Classé dans : 1960-1969,DE BROCA Philippe — 14 mai, 2020 @ 8:00

L'Homme de Rio

L’une des inspirations de Lucas et Spielberg pour Indiana Jones… La meilleure adaptation des aventures de Tintin… Le plus grand film d’aventures du cinéma français… L’Homme de Rio, c’est tout ça à la fois : un pur de plaisir de cinéma qu’il faut apprécier comme une sucrerie, généreuse et décomplexée.

L’histoire est simple : un jeune militaire profite d’une permission pour aller voir sa fiancée. Après avoir assisté à son enlèvement, il poursuit les kidnappeurs jusqu’au bout du monde… à Rio, où il arrive sans autre bagage que sa volonté et son dynamisme. Simple, et entièrement tournée vers l’action, la vitesse, l’humour.

Et quel rythme! Dès sa descente du train, au tout début du film, Belmondo semble ne plus s’arrêter de courir. Il roule, vole, bondit, s’accroche, nage… et surtout il court, il court, il court. Il faut essayer de se remettre dans l’époque : Belmondo avait certes déjà tourné Cartouche (déjà de Philippe De Broca), deux ans plus tôt. Mais il était alors un acteur plutôt cérébral, petit chéri de la Nouvelle Vague. C’est dans ce film qu’il devient, vraiment, un acteur physique.

A le voir si dynamique, si plein de vie, si évidemment physique, on se demande bien pourquoi De Broca a été le seul à lui proposer de tels rôles, ces années-là. Le réalisateur donne un rythme extraordinaire, quasiment sans pause. Mais le film n’aurait pas été aussi réussi sans Belmondo, sans cette manière de déclamer ses répliques en en faisant un peu trop, mais toujours avec naturel, sans son dynamisme surtout.

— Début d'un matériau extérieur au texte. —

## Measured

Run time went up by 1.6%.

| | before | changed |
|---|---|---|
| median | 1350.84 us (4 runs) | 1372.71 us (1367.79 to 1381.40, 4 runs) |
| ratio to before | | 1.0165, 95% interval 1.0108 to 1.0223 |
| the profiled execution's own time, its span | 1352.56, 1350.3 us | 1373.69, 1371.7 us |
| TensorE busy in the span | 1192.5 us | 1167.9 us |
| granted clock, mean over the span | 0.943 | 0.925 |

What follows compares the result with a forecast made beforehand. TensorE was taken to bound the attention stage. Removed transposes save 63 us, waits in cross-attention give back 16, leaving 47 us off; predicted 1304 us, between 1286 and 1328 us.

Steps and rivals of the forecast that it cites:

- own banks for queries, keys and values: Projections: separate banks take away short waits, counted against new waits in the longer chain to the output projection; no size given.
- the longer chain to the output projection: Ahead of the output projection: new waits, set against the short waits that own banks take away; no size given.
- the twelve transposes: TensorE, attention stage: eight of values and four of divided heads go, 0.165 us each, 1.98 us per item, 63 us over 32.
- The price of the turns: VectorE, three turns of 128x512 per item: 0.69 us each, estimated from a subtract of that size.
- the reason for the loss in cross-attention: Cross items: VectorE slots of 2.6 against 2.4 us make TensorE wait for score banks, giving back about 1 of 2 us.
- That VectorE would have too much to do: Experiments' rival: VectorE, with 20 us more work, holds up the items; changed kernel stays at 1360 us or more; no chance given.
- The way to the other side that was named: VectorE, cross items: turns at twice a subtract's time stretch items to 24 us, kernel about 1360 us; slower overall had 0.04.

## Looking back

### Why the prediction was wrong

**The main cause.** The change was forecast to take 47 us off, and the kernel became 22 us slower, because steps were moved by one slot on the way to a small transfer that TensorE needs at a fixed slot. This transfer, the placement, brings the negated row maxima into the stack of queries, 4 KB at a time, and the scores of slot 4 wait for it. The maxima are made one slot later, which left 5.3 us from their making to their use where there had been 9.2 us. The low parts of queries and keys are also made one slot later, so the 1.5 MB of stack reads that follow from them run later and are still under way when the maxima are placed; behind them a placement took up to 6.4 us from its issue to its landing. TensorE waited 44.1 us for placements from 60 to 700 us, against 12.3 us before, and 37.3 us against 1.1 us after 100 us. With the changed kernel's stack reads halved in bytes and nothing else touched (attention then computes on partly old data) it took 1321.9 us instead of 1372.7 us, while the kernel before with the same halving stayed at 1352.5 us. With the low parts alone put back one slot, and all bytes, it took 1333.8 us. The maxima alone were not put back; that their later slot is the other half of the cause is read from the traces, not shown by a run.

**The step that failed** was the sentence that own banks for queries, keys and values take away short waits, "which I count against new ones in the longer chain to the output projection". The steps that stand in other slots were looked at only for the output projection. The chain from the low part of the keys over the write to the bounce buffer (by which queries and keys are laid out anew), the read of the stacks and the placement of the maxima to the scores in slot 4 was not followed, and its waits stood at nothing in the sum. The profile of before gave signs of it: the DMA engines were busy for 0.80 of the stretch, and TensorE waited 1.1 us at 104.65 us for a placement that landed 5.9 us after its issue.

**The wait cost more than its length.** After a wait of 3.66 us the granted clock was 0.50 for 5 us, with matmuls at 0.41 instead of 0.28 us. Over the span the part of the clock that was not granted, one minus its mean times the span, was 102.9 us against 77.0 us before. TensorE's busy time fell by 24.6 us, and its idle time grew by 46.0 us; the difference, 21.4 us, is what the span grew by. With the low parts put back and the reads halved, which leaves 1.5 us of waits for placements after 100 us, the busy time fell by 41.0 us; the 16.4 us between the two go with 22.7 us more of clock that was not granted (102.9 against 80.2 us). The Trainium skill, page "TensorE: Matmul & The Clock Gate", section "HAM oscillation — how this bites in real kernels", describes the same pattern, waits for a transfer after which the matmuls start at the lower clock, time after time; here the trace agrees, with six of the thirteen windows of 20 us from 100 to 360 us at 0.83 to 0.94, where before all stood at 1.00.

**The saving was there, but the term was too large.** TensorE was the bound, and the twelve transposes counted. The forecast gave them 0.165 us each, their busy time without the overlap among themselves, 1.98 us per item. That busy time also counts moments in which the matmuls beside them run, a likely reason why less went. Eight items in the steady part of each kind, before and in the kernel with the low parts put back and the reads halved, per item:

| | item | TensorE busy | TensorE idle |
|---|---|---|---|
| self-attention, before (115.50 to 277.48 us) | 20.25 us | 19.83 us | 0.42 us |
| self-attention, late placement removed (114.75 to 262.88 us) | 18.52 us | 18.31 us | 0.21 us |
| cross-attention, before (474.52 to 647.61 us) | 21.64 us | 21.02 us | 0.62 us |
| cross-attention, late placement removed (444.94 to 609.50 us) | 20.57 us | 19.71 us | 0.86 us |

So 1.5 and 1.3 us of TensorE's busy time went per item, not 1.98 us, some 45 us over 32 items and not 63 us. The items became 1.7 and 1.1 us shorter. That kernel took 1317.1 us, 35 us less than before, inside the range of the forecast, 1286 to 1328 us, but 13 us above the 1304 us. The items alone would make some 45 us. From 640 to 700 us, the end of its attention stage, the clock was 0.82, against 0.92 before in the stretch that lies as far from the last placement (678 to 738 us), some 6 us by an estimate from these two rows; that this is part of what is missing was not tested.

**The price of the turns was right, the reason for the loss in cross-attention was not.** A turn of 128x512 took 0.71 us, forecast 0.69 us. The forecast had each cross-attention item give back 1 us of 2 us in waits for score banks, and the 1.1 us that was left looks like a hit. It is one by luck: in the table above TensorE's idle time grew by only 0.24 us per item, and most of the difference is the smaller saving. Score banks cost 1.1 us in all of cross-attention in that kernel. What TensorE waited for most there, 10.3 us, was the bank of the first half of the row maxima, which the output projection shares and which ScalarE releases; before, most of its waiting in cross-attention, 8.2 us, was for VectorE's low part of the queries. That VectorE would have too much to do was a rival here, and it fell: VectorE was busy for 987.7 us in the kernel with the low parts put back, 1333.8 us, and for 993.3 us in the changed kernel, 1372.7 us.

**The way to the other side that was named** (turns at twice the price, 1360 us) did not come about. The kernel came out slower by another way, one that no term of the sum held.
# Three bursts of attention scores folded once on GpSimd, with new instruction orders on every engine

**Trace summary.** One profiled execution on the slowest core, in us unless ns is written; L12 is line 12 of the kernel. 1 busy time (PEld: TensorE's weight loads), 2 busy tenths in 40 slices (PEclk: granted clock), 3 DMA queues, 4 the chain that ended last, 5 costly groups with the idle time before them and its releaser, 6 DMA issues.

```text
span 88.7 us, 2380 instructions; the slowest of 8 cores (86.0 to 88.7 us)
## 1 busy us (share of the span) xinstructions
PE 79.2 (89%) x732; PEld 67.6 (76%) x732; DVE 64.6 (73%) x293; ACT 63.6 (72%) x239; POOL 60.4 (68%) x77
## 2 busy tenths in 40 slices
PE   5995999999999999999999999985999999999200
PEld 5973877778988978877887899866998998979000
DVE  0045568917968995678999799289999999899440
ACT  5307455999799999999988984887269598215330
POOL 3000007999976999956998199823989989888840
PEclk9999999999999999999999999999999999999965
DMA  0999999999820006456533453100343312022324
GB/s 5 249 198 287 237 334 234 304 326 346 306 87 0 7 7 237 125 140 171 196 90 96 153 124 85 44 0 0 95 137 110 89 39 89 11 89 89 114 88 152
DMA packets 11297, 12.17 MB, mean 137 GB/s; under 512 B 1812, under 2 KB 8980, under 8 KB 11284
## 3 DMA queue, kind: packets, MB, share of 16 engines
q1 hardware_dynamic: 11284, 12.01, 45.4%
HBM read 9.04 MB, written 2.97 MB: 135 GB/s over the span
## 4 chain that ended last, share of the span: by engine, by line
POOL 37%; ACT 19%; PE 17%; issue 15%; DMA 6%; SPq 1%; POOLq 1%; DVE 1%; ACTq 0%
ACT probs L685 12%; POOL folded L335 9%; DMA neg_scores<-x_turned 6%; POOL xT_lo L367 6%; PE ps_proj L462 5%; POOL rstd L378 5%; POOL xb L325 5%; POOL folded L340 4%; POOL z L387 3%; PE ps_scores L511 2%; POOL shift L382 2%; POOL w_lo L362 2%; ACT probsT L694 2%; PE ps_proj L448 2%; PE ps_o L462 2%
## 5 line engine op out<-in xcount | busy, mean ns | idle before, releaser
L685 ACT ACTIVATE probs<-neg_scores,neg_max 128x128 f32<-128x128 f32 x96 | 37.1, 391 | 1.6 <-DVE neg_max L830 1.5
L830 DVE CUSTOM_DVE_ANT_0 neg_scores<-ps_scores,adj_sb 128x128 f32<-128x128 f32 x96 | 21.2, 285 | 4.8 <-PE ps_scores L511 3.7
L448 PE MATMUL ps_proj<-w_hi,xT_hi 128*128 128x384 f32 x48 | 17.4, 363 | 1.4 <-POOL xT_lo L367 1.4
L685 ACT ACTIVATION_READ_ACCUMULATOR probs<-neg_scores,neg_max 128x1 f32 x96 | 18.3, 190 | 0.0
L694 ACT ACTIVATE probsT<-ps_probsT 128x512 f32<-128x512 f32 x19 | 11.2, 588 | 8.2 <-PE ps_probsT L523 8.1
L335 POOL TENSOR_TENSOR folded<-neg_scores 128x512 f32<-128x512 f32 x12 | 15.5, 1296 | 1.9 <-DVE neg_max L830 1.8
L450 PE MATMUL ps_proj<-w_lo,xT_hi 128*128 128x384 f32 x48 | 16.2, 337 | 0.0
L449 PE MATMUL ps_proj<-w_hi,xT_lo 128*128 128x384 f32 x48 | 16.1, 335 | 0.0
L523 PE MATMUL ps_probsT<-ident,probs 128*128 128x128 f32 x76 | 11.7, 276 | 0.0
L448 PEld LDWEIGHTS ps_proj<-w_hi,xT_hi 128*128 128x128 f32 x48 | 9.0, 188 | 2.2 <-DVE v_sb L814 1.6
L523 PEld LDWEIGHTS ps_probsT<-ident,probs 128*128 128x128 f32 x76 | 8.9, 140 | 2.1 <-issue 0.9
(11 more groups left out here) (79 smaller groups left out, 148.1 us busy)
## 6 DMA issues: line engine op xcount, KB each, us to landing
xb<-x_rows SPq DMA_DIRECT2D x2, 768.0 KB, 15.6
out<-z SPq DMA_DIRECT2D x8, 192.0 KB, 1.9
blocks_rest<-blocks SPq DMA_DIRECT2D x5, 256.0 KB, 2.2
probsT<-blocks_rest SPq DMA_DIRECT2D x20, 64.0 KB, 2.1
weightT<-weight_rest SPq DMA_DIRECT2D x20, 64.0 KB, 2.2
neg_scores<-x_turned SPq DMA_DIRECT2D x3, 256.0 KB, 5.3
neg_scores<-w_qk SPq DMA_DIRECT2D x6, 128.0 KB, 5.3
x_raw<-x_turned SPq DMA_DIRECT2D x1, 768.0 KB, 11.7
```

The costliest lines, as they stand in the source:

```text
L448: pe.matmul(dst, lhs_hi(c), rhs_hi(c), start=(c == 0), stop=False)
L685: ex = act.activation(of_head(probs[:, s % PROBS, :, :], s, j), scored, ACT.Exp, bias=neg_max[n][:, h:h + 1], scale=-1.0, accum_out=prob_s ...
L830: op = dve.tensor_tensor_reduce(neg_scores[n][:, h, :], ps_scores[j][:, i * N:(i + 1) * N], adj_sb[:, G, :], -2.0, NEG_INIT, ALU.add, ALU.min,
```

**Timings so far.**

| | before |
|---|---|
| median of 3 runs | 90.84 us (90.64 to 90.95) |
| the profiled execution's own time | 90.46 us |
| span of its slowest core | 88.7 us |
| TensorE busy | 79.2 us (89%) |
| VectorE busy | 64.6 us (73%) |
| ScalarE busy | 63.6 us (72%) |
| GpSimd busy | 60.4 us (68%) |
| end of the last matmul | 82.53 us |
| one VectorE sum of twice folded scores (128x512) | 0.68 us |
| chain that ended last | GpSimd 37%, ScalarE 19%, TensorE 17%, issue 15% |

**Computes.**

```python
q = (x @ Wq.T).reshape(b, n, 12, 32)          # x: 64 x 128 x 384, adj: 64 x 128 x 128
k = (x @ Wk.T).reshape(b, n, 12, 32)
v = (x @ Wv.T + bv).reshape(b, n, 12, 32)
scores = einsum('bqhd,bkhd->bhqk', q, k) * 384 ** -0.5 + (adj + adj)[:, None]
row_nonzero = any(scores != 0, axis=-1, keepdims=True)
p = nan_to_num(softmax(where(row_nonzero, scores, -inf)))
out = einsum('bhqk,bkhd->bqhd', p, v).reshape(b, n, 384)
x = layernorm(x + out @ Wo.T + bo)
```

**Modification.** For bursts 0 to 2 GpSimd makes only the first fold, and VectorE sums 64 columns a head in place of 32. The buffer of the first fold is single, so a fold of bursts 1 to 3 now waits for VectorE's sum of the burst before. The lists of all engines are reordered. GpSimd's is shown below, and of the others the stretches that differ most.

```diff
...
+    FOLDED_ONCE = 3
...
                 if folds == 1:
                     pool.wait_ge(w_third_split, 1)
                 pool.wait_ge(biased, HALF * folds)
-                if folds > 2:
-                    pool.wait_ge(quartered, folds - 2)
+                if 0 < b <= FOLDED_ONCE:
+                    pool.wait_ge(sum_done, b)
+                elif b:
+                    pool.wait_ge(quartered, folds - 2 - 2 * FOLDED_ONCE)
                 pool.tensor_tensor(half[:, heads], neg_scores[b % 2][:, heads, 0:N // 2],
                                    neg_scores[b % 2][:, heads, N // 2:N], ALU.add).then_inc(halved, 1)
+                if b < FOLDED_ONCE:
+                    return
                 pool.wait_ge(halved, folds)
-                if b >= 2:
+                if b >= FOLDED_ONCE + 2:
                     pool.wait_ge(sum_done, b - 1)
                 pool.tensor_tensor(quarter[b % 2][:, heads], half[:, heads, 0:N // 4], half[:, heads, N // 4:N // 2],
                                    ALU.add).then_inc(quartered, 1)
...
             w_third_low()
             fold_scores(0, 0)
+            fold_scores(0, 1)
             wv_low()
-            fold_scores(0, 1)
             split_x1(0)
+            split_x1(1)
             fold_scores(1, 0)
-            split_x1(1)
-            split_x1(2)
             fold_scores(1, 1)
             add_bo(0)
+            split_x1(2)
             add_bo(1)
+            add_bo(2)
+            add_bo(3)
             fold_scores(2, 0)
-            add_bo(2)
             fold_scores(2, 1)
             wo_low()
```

Et puis surtout, sans le couple qu’il forme avec Françoise Dorléac, brûlante, insupportable et irrésistible : la plus grande et la plus charmante casse-couilles du cinéma français, incontestablement. Elle est à baffer, et on a envie de l’embrasser. On se sent donc tellement proche du personnage de Belmondo…

Film généreux et réjouissant, L’Homme de Rio est donc, aussi, la meilleure adaptation de Tintin (avec Le Mystère de la chambre jaune de Podalydès peut-être). Comme dans Les Tribulations d’un Chinois en Chine, sa collaboration suivante avec Belmondo, De Broca construit son film comme une série de références plus ou moins évidentes à l’univers d’Hergé, rythme et esprit compris.

Dès le cambriolage dans le musée, qui ouvre le film (et que citera en retour le dessin animé Tintin et le lac aux requins), les références sont omniprésentes, de la statuette de L’Oreille cassée à la momie aztèque des 7 boules de cristal. Belmondo s’accrochant à la façade d’un immeuble rappelle Tintin en Amérique ; le même qui manque de se faire croquer par un alligator renvoie à Tintin au Congo ; la capote de la voiture s’envole comme dans L’Or noir ; trois parchemins superposés révèlent un message caché comme dans Le Secret de la Licorne… Jusqu’aux Indiens d’Amazonie expulsés de leur forêt qui évoquent ceux de Tintin en Amérique

On pourrait continuer longtemps la liste des clins d’œil. Un petit jeu des ressemblances qui contribue au plaisir, immense, qu’on prend à revoir et revoir ce film qui n’a rien perdu de son incroyable rythme.